On a lower bound for the eccentric connectivity index of graphs

TL;DR

This paper provides a simple proof for a known lower bound on the eccentric connectivity index of graphs, relating it to the volcano graph, and clarifies the conditions under which the bound holds.

Contribution

It offers a concise and straightforward proof of an existing lower bound on the eccentric connectivity index using adjacency considerations.

Findings

The lower bound on the eccentric connectivity index is valid for graphs of order n and diameter d ≥ 3.

The volcano graph minimizes the eccentric connectivity index among such graphs.

A simplified proof technique based on adjacency is presented.

Abstract

The eccentric connectivity index of a graph $G$, denoted by $\xi^{c}(G)$, defined as $\xi^{c}(G)$ = $\sum_{v \in V(G)}\epsilon(v) \cdot d(v)$, where $\epsilon(v)$ and $d(v)$ denotes the eccentricity and degree of a vertex $v$ in a graph $G$, respectively.
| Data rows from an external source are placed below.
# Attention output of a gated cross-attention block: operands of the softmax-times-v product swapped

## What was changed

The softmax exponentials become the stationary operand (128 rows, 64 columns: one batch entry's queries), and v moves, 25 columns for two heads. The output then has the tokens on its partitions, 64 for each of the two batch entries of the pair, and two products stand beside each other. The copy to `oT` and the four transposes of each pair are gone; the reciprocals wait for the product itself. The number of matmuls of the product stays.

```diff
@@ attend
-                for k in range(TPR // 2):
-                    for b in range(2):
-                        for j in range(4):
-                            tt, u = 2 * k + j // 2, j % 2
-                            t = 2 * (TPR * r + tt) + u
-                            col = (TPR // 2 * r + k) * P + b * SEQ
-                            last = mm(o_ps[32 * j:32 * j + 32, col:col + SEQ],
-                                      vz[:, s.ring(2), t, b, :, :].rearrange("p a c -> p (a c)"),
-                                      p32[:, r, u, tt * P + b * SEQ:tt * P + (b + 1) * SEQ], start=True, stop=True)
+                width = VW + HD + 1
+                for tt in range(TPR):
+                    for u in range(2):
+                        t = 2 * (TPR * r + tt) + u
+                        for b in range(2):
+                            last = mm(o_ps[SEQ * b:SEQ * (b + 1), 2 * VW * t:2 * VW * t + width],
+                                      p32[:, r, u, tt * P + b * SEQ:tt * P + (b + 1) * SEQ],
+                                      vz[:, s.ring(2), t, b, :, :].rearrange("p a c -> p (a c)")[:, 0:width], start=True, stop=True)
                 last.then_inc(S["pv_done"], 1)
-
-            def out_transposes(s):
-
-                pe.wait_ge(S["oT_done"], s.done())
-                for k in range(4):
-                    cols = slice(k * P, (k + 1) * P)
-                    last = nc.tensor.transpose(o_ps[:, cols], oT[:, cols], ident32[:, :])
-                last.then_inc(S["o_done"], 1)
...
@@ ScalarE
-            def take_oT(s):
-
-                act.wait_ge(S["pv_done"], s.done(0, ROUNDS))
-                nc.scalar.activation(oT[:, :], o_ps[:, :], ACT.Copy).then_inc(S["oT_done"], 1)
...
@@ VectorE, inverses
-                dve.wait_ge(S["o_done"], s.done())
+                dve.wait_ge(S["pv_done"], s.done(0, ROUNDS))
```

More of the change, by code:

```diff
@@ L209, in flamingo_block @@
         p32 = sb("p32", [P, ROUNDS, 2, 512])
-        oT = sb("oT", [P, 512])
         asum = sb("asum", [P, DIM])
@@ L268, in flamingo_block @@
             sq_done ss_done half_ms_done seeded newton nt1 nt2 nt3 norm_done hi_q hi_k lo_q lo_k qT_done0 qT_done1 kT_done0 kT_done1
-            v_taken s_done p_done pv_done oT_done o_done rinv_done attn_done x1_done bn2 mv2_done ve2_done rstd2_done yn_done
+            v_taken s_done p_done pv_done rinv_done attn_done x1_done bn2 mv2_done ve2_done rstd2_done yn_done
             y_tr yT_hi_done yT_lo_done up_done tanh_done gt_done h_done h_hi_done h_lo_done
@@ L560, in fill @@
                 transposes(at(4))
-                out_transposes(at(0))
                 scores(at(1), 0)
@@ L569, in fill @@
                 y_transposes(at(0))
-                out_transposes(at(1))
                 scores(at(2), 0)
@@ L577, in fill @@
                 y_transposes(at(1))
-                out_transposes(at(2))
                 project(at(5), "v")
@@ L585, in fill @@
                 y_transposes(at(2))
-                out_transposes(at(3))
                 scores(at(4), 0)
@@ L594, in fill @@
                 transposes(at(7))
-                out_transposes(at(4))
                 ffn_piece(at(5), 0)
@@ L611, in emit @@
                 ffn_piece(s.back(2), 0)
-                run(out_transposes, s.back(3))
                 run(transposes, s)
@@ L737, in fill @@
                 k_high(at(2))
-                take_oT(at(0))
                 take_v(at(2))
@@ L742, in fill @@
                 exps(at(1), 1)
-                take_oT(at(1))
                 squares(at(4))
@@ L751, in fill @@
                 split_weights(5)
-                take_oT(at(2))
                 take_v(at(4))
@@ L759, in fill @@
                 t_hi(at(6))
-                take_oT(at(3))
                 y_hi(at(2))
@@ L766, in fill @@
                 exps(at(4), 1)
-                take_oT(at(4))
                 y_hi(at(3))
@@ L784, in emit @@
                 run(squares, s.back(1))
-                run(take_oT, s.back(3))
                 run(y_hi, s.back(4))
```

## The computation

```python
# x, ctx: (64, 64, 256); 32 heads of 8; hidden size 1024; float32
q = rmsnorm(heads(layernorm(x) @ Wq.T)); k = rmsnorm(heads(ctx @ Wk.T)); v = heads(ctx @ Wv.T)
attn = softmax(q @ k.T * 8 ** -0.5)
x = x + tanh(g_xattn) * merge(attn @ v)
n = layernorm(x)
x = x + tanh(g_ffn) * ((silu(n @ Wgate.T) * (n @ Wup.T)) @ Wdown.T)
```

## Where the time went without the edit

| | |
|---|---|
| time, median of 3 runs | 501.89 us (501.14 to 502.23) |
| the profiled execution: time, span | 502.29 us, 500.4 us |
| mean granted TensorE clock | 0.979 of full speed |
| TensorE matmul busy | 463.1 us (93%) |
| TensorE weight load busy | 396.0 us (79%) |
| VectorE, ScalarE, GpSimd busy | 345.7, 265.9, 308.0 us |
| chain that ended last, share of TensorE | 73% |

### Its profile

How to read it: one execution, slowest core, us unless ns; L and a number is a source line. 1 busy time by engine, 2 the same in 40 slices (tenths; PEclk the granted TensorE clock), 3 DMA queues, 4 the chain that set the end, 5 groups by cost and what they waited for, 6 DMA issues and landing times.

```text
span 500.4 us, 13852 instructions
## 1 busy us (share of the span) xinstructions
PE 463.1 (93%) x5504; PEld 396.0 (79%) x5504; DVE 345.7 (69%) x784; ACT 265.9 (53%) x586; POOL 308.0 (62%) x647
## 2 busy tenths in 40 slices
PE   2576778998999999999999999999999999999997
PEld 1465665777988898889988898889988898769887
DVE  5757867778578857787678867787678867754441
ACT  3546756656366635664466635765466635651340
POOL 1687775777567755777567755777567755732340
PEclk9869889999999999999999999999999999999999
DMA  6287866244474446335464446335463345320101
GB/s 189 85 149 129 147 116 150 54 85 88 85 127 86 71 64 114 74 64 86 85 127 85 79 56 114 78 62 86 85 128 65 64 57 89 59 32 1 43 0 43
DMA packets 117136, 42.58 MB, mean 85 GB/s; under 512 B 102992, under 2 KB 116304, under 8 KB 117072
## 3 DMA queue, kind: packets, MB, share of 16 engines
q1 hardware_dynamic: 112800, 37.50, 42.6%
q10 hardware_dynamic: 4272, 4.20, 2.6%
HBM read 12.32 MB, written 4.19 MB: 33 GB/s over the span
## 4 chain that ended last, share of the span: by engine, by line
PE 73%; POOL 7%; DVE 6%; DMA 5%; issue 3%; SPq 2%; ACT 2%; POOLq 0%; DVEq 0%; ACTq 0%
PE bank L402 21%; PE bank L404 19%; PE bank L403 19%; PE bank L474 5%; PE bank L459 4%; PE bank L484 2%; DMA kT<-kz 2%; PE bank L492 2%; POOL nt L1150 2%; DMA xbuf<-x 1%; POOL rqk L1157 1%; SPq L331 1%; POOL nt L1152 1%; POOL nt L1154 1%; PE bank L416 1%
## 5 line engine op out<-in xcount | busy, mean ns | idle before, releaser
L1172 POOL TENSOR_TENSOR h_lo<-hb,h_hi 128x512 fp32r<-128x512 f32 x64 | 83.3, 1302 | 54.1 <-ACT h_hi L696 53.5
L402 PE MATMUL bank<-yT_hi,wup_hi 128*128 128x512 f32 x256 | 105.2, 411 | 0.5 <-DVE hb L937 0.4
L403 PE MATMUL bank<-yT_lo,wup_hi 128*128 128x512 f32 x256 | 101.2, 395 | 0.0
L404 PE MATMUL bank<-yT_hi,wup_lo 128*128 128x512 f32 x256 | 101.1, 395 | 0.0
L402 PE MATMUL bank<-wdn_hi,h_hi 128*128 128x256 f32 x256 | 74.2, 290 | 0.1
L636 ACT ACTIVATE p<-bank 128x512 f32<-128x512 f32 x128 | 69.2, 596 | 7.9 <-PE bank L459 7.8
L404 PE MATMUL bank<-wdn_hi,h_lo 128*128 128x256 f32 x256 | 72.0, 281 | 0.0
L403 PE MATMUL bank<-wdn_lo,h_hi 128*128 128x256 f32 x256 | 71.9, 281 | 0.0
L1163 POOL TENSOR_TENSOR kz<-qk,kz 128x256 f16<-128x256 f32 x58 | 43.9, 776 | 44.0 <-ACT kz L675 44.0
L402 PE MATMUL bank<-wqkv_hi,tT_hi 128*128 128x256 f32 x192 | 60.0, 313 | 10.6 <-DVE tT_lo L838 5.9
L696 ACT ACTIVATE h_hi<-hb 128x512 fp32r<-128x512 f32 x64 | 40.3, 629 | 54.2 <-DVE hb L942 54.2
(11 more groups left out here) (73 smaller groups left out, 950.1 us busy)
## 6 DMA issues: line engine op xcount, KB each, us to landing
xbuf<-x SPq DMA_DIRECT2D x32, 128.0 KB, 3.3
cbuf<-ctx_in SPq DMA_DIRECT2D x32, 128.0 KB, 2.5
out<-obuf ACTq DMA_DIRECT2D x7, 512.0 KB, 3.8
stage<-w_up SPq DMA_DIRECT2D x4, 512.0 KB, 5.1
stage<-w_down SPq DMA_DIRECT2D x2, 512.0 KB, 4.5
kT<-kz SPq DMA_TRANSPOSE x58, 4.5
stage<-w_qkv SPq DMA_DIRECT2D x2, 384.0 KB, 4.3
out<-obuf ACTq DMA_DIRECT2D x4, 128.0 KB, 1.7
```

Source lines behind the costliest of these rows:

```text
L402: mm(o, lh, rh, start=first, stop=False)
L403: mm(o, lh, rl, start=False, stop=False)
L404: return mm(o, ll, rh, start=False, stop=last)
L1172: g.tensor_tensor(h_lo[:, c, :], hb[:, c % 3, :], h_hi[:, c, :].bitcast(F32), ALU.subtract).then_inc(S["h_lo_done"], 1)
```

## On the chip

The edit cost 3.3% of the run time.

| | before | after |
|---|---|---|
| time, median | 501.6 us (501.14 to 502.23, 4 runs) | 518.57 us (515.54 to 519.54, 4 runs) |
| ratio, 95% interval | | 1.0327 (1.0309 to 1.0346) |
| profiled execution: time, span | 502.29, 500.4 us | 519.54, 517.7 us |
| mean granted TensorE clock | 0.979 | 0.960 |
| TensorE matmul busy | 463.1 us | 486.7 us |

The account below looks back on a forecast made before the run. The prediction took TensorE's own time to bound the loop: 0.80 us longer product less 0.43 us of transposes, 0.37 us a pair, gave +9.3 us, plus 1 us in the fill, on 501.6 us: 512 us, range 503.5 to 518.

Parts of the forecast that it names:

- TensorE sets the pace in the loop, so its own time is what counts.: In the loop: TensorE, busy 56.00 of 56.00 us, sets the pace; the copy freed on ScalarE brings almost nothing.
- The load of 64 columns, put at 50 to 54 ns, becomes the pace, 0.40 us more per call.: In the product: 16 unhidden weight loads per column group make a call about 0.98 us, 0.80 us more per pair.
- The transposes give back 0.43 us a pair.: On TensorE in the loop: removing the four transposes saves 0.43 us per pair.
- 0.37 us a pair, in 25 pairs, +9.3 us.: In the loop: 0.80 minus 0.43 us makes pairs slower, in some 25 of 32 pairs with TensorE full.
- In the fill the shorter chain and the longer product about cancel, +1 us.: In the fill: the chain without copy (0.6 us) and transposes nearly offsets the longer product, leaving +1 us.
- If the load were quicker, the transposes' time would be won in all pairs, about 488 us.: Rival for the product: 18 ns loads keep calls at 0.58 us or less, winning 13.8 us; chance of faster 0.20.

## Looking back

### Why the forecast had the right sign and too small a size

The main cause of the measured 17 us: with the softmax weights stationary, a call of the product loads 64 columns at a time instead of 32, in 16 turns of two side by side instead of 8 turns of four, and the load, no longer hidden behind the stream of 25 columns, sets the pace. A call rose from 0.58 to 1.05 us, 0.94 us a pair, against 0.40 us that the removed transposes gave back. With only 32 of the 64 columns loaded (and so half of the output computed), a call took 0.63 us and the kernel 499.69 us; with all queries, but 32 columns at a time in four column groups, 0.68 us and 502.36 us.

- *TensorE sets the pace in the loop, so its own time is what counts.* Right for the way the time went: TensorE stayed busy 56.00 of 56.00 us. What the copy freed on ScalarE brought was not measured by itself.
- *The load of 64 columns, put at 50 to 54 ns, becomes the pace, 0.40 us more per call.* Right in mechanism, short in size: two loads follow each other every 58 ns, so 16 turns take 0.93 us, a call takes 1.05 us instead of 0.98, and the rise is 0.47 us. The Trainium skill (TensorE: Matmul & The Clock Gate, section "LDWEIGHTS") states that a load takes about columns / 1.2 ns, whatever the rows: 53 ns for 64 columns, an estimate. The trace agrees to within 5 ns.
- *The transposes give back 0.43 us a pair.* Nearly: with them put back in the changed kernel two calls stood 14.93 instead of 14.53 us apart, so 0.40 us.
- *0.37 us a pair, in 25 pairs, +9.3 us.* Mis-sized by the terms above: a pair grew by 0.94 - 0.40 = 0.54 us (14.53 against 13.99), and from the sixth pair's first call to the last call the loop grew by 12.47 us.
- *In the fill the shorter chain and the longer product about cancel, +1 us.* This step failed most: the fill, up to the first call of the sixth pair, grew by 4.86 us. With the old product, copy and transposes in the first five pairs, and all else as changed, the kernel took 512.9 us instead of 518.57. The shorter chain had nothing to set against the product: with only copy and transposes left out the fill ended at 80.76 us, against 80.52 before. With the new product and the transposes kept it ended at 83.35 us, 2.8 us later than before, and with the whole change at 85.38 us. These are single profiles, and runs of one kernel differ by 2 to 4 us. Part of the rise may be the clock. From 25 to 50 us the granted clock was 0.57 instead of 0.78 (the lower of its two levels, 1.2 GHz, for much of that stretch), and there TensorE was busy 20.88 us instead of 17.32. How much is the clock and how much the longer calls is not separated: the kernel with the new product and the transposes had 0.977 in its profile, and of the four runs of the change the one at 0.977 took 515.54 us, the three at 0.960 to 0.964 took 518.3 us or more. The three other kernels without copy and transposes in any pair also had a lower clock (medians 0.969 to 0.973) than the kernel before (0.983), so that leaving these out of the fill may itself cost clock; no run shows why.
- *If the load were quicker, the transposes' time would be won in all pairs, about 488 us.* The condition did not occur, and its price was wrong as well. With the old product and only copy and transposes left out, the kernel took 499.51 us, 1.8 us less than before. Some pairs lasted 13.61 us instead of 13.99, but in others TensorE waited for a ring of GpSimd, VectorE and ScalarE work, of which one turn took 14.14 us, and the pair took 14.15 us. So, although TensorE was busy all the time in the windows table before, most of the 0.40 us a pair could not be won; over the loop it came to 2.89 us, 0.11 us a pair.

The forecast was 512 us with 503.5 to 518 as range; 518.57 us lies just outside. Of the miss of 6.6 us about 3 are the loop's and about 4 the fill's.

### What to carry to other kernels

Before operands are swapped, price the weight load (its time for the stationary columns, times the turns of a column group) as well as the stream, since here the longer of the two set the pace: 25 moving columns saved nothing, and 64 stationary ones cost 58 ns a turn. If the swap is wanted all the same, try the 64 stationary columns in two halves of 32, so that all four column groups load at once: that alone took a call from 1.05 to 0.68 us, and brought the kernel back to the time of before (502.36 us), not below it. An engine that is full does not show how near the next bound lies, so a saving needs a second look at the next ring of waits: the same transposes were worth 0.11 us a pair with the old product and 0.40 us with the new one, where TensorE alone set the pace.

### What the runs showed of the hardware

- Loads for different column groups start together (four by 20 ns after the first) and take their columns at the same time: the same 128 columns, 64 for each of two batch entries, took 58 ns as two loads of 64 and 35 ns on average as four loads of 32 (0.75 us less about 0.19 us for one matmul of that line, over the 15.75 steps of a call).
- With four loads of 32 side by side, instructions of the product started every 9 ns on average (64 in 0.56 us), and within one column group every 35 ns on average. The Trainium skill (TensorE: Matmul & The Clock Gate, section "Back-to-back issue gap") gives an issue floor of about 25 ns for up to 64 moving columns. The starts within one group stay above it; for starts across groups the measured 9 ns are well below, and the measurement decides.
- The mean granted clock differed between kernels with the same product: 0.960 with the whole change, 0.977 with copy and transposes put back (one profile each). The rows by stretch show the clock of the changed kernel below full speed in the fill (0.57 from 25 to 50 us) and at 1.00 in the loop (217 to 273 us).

The volcano graph $V_{n,d}$ is a graph obtained from a path $P_{d+1}$ and a set $S$ of $n-d-1$ vertices, by joining each vertex in $S$ to a central vertex or vertices of $P_{d+1}$. In (A lower bound on the eccentric connectivity index of a graph, Discrete Applied Math., 160, 248 to 258, (2012)), Morgan et al. proved that $\xi^{c}(G) \geq \xi^{c}(V_{n,d})$ for any graph of order $n$ and diameter $d \geq 3$. In this paper, we present a short and simple proof of this result by considering the adjacency of vertices in graphs.